> _AIM OF THE TASK_
Scan the data below for the string "Sqrt". Copy every line where it appears.

> _INFORMATION_

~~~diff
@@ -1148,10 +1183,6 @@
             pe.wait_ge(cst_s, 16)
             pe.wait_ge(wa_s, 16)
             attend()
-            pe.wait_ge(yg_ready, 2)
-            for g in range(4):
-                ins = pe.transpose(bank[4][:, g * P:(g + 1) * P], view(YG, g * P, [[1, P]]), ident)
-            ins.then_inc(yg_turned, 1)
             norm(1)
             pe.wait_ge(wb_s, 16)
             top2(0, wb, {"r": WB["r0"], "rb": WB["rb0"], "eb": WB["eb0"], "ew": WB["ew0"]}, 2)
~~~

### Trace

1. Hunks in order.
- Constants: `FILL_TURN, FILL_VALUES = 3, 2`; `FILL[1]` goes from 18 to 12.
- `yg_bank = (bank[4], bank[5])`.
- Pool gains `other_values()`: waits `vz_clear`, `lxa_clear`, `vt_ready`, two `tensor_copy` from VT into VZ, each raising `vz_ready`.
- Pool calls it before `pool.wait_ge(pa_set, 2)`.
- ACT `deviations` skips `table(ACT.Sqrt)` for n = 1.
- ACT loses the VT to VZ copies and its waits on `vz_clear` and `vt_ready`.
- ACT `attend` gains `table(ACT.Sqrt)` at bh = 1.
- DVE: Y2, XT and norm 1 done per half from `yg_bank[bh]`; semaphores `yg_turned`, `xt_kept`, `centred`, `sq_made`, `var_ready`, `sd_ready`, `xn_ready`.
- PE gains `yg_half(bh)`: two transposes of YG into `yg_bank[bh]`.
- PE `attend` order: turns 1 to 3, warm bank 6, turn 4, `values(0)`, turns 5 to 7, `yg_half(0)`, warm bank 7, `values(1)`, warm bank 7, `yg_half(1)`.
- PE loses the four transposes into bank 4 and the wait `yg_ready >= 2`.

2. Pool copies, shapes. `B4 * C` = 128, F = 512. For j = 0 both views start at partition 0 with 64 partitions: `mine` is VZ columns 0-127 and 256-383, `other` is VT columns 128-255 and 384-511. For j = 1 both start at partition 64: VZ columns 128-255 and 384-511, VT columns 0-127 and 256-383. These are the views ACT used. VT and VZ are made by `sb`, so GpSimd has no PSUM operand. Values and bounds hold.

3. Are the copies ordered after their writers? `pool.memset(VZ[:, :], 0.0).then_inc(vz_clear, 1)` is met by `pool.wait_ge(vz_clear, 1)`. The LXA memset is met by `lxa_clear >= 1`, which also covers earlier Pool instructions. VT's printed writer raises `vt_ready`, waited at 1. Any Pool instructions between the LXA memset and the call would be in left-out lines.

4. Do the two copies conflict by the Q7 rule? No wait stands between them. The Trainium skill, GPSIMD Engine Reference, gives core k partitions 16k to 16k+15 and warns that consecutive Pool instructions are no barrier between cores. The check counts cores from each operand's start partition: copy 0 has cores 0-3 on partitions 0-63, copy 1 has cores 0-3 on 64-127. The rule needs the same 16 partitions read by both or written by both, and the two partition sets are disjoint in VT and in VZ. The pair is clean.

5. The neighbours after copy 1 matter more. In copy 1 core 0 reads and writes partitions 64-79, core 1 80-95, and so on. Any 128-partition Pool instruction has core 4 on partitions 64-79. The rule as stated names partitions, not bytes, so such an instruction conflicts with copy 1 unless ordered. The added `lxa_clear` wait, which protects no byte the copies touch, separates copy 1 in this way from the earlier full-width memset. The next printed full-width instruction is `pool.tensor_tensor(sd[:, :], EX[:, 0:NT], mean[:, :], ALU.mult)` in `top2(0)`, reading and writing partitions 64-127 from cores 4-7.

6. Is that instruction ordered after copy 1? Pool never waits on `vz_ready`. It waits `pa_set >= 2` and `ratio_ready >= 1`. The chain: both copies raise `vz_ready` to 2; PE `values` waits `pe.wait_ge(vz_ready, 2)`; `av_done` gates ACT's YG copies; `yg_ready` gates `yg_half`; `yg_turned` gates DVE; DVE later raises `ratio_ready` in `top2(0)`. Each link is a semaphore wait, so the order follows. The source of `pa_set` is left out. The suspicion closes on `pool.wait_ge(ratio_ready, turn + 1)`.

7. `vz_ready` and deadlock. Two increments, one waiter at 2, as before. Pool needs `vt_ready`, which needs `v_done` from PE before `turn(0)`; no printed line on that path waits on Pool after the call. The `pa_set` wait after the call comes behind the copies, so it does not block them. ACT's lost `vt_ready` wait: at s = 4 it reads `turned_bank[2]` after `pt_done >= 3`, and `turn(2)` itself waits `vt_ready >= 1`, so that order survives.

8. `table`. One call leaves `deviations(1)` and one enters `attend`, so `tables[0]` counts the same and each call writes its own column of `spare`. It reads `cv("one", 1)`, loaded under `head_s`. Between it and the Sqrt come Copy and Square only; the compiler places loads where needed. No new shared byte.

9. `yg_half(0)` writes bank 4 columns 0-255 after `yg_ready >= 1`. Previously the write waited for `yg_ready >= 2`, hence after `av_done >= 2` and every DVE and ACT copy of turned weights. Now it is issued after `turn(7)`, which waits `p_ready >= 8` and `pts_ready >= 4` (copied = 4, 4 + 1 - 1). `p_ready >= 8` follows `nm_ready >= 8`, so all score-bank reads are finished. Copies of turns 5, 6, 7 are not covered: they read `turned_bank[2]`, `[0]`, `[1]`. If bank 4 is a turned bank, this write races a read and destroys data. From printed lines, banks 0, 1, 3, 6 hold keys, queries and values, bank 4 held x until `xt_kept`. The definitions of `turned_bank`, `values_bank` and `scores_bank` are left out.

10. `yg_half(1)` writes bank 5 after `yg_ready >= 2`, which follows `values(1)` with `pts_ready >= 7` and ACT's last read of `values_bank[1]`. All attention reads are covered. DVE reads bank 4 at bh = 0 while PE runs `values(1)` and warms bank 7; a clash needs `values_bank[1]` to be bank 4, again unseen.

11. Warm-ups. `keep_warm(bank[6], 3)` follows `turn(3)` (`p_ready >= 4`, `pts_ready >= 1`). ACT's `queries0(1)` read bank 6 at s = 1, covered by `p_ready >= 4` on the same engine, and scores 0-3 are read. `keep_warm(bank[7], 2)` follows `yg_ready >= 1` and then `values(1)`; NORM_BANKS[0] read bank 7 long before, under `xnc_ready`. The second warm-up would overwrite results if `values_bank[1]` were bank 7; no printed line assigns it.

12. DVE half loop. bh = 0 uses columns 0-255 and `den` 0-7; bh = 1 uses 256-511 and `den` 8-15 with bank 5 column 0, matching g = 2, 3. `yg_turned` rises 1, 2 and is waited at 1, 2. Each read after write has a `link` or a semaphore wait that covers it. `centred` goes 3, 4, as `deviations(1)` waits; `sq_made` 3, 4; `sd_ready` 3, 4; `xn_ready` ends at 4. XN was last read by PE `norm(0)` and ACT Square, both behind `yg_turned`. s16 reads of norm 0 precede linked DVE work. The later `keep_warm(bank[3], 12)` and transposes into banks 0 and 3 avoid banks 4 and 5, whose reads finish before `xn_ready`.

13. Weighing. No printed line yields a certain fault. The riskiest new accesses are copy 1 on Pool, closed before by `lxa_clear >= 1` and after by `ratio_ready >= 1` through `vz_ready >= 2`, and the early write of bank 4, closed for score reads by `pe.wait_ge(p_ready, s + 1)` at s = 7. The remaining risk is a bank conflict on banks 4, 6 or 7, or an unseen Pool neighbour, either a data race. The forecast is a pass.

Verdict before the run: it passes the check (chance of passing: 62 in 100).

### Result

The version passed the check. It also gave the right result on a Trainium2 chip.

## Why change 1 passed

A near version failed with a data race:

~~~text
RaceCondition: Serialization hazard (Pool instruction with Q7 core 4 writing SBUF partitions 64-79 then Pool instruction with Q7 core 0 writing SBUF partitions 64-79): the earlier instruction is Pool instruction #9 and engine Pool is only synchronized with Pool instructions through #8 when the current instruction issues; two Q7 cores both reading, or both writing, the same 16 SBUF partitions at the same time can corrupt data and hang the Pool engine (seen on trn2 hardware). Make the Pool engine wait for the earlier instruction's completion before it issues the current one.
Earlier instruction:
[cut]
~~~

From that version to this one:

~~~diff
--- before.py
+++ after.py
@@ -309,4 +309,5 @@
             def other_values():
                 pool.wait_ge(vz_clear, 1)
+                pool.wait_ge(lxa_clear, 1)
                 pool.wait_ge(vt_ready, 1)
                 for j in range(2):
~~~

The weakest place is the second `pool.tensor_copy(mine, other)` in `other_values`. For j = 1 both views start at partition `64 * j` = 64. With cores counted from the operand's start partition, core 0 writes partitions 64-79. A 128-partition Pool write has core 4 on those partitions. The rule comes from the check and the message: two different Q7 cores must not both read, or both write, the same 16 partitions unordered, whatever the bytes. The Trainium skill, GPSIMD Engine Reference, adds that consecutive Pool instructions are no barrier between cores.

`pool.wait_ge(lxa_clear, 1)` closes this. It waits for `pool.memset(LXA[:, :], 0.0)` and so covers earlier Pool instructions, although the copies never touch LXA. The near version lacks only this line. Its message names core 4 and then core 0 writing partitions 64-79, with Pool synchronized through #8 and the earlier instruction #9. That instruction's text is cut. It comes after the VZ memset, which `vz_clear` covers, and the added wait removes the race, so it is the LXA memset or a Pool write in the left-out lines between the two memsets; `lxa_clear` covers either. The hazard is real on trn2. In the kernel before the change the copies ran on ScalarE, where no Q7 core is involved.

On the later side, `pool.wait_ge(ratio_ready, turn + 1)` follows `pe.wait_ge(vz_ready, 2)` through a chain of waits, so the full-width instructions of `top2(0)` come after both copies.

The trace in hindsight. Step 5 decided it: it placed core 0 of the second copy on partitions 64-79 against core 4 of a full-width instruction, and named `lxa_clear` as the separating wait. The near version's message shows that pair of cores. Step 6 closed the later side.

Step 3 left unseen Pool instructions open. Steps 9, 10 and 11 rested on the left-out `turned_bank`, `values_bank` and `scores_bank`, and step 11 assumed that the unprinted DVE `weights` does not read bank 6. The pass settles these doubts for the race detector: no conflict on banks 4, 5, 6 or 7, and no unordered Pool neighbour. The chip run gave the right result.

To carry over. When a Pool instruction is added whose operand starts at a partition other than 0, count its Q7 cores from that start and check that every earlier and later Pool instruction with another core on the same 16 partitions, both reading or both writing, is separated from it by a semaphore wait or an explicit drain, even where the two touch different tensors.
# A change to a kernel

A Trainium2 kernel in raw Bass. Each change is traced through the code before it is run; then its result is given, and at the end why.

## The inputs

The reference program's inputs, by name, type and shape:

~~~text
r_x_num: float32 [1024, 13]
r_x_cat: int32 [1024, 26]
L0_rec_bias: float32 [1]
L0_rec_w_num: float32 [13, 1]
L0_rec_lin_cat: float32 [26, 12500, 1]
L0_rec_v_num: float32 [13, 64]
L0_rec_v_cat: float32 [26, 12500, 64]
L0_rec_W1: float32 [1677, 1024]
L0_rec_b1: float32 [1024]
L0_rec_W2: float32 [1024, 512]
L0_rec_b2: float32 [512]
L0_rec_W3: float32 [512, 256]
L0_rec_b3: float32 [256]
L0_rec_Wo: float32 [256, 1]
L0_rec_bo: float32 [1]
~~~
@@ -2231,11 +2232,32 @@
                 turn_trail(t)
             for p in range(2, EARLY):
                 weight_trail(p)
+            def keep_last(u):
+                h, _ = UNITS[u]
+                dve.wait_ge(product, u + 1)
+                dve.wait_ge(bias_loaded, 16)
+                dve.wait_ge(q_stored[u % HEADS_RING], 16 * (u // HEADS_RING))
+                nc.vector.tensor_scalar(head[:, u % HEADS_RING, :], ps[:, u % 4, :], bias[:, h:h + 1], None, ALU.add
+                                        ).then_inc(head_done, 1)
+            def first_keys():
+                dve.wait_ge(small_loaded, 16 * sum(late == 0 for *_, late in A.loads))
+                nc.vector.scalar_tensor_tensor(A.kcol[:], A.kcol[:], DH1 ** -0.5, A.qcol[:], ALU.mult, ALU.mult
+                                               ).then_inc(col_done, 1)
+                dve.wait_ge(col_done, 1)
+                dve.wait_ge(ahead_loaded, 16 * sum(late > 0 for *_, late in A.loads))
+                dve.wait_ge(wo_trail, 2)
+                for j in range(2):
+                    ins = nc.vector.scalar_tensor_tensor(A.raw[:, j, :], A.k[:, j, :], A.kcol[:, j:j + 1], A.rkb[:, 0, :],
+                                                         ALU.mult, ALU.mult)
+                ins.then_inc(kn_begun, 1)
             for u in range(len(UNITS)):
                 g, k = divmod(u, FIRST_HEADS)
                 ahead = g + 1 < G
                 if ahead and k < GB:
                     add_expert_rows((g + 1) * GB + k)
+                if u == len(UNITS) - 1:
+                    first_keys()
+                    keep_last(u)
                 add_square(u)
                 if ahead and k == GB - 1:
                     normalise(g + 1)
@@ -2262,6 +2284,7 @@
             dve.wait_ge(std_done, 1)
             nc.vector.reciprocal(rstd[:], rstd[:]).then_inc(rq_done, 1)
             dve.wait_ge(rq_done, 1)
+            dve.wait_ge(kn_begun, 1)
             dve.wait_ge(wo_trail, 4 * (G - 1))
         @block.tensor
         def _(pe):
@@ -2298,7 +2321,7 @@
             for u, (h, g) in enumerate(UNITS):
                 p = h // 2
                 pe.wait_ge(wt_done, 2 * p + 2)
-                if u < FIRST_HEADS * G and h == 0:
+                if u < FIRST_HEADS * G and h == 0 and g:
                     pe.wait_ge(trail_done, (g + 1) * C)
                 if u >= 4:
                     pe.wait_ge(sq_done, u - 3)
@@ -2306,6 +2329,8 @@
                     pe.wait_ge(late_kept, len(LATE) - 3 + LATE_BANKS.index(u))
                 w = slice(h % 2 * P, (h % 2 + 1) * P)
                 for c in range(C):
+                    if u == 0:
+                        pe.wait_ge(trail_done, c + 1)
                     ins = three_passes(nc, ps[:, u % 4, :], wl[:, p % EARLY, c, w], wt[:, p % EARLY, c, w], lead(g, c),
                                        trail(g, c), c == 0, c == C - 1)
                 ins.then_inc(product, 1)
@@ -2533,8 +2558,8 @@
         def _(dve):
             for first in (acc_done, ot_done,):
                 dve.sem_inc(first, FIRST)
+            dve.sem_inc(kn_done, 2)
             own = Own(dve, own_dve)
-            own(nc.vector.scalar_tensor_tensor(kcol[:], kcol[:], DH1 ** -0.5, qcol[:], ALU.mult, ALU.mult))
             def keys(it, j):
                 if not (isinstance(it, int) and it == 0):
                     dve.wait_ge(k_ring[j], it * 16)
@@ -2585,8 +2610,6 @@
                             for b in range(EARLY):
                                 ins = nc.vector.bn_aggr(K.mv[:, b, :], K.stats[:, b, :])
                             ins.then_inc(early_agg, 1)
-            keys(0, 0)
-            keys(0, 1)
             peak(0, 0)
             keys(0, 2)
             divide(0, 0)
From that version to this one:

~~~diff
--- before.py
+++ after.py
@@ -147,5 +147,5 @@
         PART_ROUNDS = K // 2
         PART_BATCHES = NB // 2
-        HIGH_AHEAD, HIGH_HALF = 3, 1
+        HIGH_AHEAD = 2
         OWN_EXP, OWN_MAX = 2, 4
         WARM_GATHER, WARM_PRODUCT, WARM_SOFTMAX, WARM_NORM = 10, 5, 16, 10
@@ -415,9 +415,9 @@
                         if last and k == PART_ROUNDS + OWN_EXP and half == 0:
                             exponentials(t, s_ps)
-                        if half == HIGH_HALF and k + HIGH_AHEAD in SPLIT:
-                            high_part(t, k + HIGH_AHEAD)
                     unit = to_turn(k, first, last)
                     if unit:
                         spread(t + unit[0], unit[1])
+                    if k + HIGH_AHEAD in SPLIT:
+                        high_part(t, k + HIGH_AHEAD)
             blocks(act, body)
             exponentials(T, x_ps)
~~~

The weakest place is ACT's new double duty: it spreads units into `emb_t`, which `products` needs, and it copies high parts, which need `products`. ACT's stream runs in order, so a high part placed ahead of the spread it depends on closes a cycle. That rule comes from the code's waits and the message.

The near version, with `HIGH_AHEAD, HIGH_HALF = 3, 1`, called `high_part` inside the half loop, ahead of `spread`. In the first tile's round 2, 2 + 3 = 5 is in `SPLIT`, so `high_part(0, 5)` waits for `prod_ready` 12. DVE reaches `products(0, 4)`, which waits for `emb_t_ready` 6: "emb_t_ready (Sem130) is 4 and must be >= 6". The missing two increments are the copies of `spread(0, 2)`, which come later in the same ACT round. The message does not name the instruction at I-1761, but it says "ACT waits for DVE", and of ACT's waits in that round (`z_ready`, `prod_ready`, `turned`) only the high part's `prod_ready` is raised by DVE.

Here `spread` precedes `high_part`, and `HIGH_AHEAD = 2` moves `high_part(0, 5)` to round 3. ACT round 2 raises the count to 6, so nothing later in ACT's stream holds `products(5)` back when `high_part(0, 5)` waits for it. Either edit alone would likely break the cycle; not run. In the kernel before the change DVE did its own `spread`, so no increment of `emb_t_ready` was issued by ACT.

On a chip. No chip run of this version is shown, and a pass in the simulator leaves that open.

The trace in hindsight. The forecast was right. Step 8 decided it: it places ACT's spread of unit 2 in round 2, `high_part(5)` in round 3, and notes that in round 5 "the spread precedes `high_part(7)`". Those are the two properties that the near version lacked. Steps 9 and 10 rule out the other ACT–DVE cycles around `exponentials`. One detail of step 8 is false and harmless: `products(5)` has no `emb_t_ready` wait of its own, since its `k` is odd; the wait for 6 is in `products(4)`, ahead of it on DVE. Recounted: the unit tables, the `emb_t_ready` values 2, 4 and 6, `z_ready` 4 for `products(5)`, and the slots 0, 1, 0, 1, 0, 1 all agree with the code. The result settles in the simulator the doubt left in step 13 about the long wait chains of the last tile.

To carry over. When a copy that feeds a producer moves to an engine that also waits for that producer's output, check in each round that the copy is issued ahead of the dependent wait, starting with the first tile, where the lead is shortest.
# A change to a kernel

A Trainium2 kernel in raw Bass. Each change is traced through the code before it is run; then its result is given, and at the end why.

> _SOLUTION TO THE PROBLEM_
- ACT `deviations` skips `table(ACT.Sqrt)` for n = 1.
- ACT `attend` gains `table(ACT.Sqrt)` at bh = 1.
8. `table`. One call leaves `deviations(1)` and one enters `attend`, so `tables[0]` counts the same and each call writes its own column of `spare`. It reads `cv("one", 1)`, loaded under `head_s`. Between it and the Sqrt come Copy and Square only; the compiler places loads where needed. No new shared byte.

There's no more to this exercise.